Through this commitment Hickson grew into the role of " benevolent dictator ". He alone has the right to edit for the HTML5 draft and for many decisions affecting the specification solely responsible.

This approach is hardly that of the W3C, whose specifications are based on democratic consensus. Therefore, many Web authors ask, for example, Kyle Weems, whether the purpose of ( a functional specification ) justifies the means ( consistent, non-democratic formation that specification). The answer is left open.

Lack of seriousness for internal proposals

Mathias Schäfer, web developer and co-author of various documentation ( for example SELFHTML ), criticized the lack of objectivity in the discussion of HTML5 during formation. Using the example of the " Distributed Extensibility " (extension of the HTML vocabulary to proprietary or private, such as company internal elements ), he shows that proposals will not be taken seriously, although Shepherd thinks that just might HTML5 lead to success this procedure.

Criticism of the WHATWG

The WHATWG itself is criticized because it still carries on its website as a specification HTML5. In fact, however, it is not about HTML5, but - according to own data - the next generation of HTML. So, although the design includes the current state of HTML5, but extends it with new, more immature features.

In addition, the WHATWG draft has a few differences from the version of the W3C. The problem are differences in the normative clauses, as here, the W3C defines the standard but browser vendors to follow generally the WHATWG draft.

Audio and video elements

To include audio or video data defines the elements of HTML5 audio and video. However, since no format is defined, which must be supported as a minimum standard, there are currently no format that is supported by all browsers.

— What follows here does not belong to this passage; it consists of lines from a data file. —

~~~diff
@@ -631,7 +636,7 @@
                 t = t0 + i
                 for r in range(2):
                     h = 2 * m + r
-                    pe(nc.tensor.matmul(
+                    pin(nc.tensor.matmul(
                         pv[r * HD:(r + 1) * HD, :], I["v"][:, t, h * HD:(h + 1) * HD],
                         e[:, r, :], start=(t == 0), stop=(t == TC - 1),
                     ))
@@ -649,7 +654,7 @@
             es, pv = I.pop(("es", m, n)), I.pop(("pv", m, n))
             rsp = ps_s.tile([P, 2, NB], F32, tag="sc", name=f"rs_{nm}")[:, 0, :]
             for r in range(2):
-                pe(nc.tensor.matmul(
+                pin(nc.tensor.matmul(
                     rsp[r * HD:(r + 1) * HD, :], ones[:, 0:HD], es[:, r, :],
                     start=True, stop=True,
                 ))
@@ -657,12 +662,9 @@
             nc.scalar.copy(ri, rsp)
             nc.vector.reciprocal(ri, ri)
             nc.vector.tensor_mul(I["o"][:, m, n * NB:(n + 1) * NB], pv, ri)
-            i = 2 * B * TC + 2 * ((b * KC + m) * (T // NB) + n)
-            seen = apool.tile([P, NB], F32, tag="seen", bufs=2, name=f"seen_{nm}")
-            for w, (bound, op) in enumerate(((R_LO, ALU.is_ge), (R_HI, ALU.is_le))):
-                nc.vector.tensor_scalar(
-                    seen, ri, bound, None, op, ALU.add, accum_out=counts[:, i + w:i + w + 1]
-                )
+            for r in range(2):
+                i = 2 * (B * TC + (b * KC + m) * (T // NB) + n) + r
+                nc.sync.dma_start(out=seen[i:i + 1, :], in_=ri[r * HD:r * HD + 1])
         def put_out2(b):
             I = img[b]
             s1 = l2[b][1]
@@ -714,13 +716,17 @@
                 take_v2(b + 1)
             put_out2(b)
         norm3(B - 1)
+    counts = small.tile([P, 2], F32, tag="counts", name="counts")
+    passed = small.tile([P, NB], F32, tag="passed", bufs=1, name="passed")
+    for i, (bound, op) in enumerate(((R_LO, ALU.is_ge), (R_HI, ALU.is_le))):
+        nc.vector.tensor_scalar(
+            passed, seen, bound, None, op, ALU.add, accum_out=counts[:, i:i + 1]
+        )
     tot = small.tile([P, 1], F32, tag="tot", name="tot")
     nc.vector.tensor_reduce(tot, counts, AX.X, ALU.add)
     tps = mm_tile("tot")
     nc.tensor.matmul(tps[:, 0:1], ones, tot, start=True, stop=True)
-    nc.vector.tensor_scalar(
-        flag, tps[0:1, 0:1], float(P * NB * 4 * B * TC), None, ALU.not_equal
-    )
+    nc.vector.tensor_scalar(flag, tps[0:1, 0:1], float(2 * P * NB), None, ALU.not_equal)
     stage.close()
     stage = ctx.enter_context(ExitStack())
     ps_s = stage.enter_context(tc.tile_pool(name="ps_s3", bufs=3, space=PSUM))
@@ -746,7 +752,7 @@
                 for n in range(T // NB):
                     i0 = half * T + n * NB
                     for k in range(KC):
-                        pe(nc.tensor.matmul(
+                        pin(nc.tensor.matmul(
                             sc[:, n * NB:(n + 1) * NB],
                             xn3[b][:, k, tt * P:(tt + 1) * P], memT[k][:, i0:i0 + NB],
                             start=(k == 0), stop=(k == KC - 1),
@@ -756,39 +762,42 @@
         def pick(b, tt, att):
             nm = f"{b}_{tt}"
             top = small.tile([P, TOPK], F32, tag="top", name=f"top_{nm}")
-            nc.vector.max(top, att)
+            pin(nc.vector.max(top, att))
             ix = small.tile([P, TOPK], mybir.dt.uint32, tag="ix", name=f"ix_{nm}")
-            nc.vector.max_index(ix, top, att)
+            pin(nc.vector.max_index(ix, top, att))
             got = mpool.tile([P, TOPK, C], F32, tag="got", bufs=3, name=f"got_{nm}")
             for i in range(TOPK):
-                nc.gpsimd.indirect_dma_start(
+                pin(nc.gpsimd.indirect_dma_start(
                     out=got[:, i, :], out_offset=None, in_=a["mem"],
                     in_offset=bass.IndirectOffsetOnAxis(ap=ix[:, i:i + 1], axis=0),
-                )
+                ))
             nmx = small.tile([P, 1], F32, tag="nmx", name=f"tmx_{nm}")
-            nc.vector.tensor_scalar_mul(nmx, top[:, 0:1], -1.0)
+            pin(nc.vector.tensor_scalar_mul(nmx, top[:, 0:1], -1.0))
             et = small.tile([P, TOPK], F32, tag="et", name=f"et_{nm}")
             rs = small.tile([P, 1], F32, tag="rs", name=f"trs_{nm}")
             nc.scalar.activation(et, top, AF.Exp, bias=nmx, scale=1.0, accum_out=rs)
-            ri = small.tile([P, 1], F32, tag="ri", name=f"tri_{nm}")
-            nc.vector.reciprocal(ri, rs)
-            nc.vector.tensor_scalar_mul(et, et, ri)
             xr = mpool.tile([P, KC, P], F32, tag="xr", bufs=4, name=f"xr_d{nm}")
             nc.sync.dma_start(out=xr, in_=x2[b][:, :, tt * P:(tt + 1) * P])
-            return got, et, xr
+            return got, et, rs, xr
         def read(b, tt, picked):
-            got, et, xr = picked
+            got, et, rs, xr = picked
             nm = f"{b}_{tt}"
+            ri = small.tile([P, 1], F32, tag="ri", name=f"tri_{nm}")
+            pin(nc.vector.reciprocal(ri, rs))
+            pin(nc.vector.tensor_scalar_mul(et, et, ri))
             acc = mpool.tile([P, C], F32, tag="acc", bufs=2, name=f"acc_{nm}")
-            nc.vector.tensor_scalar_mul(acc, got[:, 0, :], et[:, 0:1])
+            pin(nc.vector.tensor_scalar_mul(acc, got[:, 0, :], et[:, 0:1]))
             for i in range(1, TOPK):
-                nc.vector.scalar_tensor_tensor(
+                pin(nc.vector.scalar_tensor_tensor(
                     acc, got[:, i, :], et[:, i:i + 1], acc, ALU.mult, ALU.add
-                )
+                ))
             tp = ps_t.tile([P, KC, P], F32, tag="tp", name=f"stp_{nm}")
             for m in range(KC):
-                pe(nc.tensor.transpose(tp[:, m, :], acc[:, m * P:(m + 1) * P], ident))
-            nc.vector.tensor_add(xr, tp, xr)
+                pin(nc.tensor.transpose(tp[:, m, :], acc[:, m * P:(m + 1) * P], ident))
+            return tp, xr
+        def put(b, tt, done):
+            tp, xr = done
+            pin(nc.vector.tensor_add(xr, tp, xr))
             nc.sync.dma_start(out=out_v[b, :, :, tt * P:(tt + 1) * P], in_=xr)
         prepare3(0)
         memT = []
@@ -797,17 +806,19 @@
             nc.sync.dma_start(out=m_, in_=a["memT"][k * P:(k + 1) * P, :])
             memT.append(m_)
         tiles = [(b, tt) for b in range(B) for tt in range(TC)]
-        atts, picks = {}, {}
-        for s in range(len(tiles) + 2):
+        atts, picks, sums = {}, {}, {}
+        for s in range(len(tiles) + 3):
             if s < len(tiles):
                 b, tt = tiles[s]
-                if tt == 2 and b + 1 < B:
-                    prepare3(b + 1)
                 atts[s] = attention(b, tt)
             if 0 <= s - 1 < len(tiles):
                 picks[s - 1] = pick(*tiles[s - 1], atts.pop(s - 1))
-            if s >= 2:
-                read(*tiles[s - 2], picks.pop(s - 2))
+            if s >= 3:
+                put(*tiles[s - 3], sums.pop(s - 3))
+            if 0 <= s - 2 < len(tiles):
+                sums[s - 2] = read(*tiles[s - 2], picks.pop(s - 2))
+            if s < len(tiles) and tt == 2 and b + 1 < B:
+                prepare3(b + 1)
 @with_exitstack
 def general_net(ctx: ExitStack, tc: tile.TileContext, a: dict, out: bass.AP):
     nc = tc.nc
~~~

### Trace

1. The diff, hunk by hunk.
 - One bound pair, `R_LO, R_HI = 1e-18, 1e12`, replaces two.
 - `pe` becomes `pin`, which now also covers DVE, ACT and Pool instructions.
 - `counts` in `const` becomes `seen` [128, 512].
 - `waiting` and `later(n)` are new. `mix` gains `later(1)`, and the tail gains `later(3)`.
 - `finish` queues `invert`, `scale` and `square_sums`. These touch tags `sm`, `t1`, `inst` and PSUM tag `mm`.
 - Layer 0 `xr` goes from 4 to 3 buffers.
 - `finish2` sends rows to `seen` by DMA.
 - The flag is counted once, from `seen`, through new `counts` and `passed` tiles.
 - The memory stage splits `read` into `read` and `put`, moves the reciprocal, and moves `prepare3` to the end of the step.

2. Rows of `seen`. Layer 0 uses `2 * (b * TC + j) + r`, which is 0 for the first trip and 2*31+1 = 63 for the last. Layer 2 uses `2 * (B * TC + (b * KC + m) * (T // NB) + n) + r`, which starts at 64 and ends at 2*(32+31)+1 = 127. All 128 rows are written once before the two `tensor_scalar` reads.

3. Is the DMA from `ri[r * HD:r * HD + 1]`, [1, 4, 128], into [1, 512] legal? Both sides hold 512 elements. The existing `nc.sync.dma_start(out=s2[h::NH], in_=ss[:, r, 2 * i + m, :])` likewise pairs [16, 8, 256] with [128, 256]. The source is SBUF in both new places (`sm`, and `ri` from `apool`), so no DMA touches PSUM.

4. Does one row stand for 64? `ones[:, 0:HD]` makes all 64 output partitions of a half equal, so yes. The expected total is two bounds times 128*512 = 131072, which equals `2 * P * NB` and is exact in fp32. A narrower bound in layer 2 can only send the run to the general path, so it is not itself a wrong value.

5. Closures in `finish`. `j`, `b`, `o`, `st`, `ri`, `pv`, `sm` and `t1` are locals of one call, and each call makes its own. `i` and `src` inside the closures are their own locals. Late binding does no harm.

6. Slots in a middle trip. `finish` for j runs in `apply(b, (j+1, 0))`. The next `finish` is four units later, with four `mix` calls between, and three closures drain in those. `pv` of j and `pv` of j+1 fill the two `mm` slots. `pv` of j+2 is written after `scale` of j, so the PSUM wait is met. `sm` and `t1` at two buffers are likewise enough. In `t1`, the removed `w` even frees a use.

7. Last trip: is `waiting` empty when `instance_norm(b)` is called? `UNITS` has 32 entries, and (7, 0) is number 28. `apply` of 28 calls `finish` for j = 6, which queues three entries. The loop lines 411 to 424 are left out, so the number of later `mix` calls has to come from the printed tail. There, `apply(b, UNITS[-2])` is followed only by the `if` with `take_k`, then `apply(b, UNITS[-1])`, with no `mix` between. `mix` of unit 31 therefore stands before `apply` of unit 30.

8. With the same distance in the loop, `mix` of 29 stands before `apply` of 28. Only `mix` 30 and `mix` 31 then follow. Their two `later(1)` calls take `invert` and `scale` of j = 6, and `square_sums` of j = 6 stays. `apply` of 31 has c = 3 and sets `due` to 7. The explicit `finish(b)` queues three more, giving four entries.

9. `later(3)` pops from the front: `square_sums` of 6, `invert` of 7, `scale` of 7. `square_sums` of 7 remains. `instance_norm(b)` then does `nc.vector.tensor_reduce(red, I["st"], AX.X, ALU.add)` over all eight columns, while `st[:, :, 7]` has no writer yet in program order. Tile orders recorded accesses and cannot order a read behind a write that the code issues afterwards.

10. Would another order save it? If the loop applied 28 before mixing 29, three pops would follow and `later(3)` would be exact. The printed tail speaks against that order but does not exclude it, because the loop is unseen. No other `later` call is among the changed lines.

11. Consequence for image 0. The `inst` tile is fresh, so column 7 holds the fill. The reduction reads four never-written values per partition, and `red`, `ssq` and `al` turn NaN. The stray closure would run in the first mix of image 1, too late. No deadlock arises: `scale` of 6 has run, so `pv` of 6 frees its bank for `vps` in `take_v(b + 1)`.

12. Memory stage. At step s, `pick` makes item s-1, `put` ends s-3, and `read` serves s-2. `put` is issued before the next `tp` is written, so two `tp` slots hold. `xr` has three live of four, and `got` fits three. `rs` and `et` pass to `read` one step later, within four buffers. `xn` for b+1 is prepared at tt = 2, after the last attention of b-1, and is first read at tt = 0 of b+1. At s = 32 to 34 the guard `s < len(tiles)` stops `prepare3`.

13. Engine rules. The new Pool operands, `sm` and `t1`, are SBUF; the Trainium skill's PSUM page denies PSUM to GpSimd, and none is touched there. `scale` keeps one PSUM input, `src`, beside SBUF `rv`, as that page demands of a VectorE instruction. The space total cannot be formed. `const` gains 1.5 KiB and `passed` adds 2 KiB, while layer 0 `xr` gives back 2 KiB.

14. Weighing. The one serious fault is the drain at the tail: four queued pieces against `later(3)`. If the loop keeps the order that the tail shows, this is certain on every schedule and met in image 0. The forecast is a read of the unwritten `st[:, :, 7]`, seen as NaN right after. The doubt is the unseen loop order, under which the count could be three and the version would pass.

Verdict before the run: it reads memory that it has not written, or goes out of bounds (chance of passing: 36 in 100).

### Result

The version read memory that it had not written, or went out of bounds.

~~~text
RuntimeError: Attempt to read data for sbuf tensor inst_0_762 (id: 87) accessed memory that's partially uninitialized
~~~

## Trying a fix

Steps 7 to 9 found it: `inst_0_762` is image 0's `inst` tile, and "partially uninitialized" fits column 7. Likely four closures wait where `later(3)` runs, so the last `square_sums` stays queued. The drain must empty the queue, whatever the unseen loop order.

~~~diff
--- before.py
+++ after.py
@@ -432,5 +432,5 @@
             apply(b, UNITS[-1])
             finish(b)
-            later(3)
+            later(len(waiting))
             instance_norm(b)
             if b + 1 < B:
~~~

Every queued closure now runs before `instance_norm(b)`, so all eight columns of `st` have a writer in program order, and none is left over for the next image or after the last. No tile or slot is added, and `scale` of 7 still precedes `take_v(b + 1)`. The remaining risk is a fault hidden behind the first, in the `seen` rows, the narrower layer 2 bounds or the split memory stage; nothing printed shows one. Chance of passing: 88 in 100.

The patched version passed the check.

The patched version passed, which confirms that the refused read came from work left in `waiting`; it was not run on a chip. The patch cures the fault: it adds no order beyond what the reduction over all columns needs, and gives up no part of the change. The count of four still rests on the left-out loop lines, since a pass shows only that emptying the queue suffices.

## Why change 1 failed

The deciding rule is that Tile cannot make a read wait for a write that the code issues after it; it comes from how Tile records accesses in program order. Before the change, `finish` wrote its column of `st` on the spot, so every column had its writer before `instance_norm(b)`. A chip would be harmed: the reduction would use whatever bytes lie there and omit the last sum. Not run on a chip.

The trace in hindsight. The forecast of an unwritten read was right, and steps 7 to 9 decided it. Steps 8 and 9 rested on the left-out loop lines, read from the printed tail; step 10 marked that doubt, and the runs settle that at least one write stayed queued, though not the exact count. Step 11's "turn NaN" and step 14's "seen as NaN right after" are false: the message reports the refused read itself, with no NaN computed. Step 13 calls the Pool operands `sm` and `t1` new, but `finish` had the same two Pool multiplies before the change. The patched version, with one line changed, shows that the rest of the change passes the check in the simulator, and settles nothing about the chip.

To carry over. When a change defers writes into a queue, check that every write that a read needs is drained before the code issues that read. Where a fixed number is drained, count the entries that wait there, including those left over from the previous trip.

(Which, without having to pay royalties, can be used and originally defined as a minimum standard were ), H.264 (which offers better quality, but used only against payment of fees for discussion were in the past, among other things, Ogg Vorbis and Theora are can ) and WebM.

Digital rights management

Companies like Google, Microsoft and Netflix have addressed to the W3C the wish that a so-called Encrypted Media Extension ( EME) encrypted media content can be output via HTML5. Critics fear that is integrated by this backdoor Digital Rights Management ( DRM) in each browser.